Another way to hide the addresses from curious adversaries is a ring signature [50]. A ring signature is created using a group of keys formed by the participant's key, and a number of other public keys chosen by her/him. When the transaction is broadcasted, a third party can verify that it is signed by one of the private keys corresponding to the public keys in the group. However, the third party cannot know which key is used. That is a ring signature hides the sender/source of a transaction among a group of possible senders. Ring signatures are being used by popular privacy-focused cryptocurrencies such as Monero [51] along with other countermeasures such as one-time addresses.
As protecting the privacy of the participants, keeping the data secret is also a hard problem. As mentioned before, the read access to the data can be restricted by storing the details of the transactions "off-chain". That is another isolated system, database, storage, etc. can be used to store the plain data where only the hash (a short, compressed form of the data obtained via a one-way function with cryptographic guarantees) of the transaction details are kept "on-chain". This is a common practice since the transaction details cannot be obtained from the hash functions. In fact, if the data is not crucial for verification purposes, e.g., personal details of BTC users, this is believed to be the best practice. However, when "off-chain" storage must be used for verification and validation, this is not a straightforward task. Indeed, when required, a participant with read-privileges on the isolated storage can check whether the hash is generated from the correct transaction data. However, "off-chain" storage duplicates the "sources" of truth which is the main responsibility of a DLT. How the isolated storage is maintained is another problem; having a trusted-third party totally negates the benefits of a DLT. Hence, each party can keep and manage her/his own transaction data and grant access privileges to the required parties. Unfortunately, this is also against the fundamental motivations of using a DLT. This is why cryptographic techniques are mostly used to have confidential transaction support on blockchains [32]. These techniques, which have been mostly proposed for other applications, can be summarized as follows:
● (Fully) Homomorphic Encryption (HE) For instance, let E(4) and E(5) be the ciphertexts for the values 4 and 5, obtained by a HE scheme with the encryption function E. Then one can have E(9) = E(4 + 5) or E(20) = E(4 x 5) without performing any decryption operations and performing the arithmetic on the range of the E, i.e. the encrypted domain. The use of HE on a distributed ledger unleashes exciting opportunities. For instance, with HE, a blockchain-based cryptocurrency can be implemented while hiding all the account balances from the public since each transaction can be performed by modifying the account balances and without revealing them.
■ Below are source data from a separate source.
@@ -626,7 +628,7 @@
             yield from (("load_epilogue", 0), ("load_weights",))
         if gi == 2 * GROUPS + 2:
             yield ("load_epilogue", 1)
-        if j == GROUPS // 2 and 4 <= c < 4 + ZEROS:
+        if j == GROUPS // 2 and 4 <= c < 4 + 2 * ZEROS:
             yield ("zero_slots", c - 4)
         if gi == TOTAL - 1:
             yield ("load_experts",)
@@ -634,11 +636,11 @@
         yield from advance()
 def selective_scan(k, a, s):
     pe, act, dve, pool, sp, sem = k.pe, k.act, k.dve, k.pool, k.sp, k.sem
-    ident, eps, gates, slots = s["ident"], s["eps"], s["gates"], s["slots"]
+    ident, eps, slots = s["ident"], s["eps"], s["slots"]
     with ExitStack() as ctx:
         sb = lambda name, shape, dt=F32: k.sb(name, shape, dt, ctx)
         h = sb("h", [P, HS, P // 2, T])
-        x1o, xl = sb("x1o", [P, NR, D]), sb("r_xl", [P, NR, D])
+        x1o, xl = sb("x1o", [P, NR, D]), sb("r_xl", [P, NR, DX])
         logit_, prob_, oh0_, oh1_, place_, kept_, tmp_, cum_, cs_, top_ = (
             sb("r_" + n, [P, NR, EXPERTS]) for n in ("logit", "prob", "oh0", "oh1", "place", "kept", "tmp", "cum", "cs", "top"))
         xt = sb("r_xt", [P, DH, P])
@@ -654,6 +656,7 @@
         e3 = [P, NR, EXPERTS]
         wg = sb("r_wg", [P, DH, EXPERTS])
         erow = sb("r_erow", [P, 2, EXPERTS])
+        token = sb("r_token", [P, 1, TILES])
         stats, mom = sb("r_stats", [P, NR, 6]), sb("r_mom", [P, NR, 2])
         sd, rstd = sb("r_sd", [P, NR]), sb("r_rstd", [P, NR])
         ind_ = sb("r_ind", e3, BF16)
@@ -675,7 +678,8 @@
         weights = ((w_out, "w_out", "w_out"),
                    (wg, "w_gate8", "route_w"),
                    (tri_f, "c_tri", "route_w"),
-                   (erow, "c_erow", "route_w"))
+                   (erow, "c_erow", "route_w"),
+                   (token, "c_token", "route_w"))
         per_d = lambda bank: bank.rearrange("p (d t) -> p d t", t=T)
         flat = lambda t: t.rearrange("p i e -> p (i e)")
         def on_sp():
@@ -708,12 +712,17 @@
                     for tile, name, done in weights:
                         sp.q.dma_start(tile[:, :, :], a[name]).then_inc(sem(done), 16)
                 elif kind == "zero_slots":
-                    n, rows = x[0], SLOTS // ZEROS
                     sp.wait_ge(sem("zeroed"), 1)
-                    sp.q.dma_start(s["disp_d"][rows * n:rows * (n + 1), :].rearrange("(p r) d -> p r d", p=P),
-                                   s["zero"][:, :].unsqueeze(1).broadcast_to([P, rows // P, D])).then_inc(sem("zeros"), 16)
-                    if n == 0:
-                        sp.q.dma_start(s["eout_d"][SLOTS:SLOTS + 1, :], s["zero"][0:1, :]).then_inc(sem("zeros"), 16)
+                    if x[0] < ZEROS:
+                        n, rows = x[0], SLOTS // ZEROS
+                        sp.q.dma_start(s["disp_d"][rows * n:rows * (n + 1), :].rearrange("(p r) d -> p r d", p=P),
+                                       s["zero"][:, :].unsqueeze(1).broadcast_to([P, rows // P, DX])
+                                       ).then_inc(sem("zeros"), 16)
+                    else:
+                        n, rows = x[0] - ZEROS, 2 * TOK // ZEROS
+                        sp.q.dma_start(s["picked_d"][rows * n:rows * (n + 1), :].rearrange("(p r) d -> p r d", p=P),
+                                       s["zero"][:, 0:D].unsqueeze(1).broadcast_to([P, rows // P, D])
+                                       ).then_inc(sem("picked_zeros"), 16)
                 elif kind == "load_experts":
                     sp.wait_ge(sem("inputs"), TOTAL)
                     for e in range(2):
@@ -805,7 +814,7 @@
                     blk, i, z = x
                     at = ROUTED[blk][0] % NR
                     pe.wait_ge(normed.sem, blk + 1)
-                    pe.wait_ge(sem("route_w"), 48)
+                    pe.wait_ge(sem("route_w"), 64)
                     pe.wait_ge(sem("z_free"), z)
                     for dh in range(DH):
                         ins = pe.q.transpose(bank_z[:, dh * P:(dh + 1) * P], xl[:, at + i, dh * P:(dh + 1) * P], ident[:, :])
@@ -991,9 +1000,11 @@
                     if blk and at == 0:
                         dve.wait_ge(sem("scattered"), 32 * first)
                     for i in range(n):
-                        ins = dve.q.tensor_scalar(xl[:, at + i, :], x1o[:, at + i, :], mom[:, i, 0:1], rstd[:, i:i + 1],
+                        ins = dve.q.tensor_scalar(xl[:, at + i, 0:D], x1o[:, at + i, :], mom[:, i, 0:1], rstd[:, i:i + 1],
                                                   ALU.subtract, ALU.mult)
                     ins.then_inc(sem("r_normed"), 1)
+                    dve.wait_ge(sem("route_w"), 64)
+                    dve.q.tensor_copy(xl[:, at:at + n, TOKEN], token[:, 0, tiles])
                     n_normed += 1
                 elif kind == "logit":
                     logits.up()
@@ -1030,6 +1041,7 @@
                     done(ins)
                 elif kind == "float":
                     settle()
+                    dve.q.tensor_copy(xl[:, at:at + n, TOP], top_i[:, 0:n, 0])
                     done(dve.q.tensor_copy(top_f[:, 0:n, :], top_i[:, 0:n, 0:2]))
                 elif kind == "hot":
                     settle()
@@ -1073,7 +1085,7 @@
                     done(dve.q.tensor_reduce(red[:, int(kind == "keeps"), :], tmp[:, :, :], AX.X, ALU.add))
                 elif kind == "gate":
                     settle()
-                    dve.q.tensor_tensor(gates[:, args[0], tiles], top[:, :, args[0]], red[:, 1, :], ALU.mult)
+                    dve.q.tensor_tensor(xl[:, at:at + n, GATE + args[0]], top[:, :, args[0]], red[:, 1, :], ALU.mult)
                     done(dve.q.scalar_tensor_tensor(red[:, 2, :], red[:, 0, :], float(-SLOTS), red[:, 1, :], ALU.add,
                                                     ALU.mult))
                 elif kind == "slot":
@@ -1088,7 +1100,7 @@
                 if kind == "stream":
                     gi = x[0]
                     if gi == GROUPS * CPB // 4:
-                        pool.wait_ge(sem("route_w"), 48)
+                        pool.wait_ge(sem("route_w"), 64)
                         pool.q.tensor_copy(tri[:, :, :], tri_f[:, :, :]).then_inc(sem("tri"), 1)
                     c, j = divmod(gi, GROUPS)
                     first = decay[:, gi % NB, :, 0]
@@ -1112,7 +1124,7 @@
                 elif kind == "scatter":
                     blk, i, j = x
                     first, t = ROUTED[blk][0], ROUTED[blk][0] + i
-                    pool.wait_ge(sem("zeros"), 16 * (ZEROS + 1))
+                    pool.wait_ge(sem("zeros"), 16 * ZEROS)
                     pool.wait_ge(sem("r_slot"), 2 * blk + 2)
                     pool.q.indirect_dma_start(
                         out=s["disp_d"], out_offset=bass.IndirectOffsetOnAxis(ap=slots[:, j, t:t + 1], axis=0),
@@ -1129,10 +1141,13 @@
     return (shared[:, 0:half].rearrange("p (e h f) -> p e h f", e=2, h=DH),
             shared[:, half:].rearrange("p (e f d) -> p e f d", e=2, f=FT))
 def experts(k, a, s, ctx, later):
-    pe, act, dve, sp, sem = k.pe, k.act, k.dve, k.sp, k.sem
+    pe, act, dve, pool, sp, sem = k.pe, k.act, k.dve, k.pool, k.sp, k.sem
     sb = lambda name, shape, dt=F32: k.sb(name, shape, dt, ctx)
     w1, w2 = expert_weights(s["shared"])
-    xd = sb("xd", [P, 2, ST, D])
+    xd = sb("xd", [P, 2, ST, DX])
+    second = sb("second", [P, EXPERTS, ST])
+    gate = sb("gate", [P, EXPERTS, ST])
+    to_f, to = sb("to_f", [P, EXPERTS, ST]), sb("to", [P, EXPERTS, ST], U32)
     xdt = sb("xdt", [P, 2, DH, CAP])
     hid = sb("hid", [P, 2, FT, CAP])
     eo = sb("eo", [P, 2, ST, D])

The first FHE scheme is proposed by Craig Gentry [35] followed by more practical schemes such as BGV, FV, CKKS, and TFHE [36-39]. While TFHE implements fast "bootstraping'', which supports fully homomorphic operation; today, most homomorphic encryption schemes provide, in fact, "somewhat" homomorphic encryption (SWHE) capability, which simply means the number of homomorphic operations that can be applied on ciphertext is limited and the decryption is not possible if the limit, which is often referred as the noise budget, is exceeded. In particular, when a plaintext data is encrypted, the corresponding ciphertext contains a noise term, which increases after every homomorphic operation, i.e., addition or multiplication, over the ciphertext. Homomorphic multiplication is much more costly than homomorphic addition in terms of the noise budget. Fortunately, for many applications such as cryptocurrencies and digital asset management, addition is the only, if not, the most frequent arithmetic operation used. That being said, homomorphic computation is practicable for all (arithmetic) circuits with low multiplicative depth and high-degree of parallelism. Therefore, there is an interest in the literature for research on novel (parallel) algorithms resulting in low-depth circuits for efficient homomorphic computation, even for rudimentary operations such as sorting [40] which can enlighten new avenues for the use of HE in DLT-based applications.
● Secure Multi-Party Computation (SMC) leverages advanced cryptographic primitives and protocols for the secure computation of functions over private inputs of two or more parties. At the end of the protocol, parties learn their outputs and nothing else except for what can be learned in the ideal world. In a possible application, the inputs to SMC are (multiple) data items stored on a DLT, or inputs coming from several participants who may not know and trust each other. These inputs will be processed to obtain a final result that will be revealed to the participants or to the public.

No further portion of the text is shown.